▼
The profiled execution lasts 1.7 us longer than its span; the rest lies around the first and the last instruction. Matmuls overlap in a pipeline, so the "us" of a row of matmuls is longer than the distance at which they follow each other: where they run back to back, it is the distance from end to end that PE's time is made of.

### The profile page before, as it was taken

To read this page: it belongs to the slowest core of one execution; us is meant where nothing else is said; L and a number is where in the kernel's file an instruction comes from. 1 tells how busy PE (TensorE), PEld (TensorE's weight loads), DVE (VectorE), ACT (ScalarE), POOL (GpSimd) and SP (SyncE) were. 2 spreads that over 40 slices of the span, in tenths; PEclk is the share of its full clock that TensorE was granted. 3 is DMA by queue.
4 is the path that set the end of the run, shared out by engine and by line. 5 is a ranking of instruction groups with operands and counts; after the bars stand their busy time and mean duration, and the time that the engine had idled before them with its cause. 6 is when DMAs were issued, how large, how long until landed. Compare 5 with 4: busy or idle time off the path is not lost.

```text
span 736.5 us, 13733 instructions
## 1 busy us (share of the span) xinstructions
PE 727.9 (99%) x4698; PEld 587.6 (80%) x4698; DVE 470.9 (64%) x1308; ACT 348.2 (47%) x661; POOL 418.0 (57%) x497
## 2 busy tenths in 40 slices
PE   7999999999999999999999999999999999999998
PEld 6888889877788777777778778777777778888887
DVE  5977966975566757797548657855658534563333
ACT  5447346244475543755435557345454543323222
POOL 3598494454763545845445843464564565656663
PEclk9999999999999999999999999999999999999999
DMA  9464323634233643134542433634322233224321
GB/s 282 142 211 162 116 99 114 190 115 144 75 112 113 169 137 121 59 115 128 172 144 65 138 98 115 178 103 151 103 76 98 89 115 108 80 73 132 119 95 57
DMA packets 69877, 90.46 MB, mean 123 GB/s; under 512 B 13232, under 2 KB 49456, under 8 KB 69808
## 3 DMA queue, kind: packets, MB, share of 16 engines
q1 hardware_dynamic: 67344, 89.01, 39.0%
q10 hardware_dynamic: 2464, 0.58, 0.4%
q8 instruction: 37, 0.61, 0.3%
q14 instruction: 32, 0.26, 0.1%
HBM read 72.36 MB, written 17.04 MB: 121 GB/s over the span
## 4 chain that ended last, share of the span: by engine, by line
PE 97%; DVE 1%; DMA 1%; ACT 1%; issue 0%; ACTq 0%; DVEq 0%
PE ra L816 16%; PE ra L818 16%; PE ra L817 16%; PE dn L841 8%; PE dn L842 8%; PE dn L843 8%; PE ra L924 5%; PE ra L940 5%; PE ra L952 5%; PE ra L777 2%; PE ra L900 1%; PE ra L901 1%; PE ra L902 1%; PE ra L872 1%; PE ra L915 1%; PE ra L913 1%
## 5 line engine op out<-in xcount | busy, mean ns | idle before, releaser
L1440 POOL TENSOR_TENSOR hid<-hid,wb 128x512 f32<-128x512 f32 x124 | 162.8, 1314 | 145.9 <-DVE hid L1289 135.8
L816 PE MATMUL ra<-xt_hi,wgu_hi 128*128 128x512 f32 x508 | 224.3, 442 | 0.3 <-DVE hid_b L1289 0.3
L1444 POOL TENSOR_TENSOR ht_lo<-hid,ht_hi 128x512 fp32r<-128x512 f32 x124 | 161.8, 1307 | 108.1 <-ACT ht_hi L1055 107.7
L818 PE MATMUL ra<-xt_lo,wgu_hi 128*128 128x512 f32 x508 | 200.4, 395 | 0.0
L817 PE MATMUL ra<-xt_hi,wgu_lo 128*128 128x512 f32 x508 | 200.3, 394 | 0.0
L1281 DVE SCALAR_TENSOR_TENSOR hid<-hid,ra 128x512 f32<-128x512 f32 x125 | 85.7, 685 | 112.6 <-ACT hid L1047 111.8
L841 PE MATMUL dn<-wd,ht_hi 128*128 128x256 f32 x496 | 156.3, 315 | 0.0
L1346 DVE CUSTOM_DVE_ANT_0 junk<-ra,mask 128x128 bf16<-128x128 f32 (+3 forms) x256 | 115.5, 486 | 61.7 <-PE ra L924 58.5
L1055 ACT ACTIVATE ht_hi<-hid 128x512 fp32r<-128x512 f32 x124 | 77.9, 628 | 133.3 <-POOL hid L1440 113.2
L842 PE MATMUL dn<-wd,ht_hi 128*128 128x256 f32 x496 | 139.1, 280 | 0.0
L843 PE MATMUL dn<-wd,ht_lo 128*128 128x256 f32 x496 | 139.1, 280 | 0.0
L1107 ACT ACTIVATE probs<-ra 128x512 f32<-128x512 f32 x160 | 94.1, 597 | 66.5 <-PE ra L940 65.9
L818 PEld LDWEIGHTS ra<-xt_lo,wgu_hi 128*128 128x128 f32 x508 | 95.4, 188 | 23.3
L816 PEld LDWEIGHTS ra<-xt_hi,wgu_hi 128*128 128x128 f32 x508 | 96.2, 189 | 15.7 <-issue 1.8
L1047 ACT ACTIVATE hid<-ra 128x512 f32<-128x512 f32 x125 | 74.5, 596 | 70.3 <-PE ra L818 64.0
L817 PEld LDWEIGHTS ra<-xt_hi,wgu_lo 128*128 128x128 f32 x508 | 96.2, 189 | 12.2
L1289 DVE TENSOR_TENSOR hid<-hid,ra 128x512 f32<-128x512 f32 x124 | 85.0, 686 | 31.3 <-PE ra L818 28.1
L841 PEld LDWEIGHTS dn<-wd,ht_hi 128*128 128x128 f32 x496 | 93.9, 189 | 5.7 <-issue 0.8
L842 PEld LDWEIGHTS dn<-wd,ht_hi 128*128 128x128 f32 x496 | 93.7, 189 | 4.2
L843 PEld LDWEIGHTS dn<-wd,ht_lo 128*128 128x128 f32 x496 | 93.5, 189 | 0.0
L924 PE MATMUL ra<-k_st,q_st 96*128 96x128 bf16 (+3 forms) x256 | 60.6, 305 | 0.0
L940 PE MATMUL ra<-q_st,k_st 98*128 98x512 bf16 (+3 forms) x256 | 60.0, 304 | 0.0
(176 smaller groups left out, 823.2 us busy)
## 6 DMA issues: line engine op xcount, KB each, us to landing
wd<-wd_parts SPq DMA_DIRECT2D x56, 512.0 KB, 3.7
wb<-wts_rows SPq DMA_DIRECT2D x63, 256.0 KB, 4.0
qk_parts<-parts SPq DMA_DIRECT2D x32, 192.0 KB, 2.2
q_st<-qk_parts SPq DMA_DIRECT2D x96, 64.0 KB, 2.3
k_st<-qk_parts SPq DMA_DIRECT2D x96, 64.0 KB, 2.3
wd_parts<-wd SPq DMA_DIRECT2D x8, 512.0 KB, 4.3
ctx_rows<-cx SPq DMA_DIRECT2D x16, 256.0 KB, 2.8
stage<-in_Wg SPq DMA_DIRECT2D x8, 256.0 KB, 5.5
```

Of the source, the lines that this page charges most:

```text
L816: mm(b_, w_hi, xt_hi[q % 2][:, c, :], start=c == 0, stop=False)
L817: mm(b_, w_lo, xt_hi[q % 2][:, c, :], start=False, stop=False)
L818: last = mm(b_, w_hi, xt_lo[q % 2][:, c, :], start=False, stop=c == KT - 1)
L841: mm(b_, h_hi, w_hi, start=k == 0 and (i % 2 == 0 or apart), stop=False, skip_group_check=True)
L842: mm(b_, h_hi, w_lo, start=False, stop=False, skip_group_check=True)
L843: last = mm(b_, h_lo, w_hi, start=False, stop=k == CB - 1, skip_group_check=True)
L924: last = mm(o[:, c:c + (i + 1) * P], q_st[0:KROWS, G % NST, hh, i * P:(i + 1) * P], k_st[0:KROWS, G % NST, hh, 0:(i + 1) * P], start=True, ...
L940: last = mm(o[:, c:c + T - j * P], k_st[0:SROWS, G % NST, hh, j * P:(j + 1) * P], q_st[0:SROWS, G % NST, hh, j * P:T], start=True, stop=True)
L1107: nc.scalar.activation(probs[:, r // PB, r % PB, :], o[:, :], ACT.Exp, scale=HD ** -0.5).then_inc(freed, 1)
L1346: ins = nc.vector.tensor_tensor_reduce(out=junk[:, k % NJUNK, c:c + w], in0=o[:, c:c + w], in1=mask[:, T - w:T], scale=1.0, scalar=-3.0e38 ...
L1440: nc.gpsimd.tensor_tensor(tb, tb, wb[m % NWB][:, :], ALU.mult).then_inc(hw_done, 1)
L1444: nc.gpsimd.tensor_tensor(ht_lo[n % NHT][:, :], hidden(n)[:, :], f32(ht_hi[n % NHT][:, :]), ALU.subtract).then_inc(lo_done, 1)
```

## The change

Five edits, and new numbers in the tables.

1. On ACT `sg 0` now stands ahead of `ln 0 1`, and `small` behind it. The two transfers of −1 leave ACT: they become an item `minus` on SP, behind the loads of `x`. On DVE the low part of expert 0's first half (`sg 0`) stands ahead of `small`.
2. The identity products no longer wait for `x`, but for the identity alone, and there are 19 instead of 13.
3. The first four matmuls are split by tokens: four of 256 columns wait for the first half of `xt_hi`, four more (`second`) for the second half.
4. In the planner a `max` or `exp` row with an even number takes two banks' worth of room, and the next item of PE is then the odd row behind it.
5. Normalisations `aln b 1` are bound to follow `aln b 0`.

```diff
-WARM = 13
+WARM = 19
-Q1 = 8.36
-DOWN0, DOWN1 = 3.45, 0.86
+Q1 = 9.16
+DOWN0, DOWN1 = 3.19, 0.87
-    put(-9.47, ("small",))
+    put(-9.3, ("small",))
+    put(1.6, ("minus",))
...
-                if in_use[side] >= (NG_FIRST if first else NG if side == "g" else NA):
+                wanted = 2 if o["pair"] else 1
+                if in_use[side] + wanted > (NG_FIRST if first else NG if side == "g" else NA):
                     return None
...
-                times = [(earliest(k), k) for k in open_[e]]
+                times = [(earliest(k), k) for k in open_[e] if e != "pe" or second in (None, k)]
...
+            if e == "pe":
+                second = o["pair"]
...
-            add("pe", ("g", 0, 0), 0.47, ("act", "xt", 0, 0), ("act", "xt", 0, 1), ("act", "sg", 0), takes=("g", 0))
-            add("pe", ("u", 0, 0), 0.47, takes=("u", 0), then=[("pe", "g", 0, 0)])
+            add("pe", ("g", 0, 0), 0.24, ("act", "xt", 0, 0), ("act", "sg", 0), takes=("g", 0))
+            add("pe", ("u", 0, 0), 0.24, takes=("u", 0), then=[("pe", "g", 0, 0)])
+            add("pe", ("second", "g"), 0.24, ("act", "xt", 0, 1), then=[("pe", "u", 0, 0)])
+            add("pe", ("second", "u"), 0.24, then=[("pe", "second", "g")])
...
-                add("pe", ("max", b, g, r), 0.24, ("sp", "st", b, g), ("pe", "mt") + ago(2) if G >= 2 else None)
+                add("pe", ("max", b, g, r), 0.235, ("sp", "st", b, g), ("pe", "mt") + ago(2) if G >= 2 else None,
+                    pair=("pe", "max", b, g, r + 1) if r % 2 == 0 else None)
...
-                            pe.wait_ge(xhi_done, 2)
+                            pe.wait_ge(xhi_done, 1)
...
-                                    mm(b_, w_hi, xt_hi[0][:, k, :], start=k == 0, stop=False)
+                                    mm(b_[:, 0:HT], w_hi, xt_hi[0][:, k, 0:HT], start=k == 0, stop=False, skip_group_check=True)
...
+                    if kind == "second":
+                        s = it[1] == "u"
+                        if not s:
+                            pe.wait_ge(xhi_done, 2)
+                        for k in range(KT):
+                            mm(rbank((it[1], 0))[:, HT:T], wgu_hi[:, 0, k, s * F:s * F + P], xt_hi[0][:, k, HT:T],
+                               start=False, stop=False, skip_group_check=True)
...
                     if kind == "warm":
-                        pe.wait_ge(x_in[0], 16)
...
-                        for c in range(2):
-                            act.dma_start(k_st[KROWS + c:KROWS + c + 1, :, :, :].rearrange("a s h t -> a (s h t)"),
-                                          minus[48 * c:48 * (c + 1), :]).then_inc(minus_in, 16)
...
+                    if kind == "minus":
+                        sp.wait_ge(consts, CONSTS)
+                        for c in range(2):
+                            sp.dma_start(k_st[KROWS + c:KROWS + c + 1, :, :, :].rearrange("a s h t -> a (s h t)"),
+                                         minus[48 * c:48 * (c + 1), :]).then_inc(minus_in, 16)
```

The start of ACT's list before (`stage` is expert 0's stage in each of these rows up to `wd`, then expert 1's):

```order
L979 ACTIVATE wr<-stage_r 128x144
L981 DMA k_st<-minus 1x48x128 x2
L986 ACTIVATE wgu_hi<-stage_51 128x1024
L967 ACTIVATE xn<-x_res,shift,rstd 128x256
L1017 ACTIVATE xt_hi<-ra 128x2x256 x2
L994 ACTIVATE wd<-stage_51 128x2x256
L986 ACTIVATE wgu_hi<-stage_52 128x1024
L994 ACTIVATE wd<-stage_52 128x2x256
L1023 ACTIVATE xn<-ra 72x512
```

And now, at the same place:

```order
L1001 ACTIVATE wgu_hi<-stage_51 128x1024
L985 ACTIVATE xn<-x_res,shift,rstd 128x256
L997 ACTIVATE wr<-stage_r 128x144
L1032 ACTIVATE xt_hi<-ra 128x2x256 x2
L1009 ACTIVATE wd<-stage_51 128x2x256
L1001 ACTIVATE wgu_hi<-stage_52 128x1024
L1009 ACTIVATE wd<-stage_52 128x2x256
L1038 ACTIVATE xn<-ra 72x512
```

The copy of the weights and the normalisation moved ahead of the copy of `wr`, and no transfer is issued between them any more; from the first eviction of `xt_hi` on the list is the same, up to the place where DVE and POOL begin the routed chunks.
▲
> _Task directions_: Quote only the stretch of lines that starts the data above and ends with the line containing "### The profile page before, as it was taken", both included.

> _Written reply_:
The profiled execution lasts 1.7 us longer than its span; the rest lies around the first and the last instruction. Matmuls overlap in a pipeline, so the "us" of a row of matmuls is longer than the distance at which they follow each other: where they run back to back, it is the distance from end to end that PE's time is made of.

### The profile page before, as it was taken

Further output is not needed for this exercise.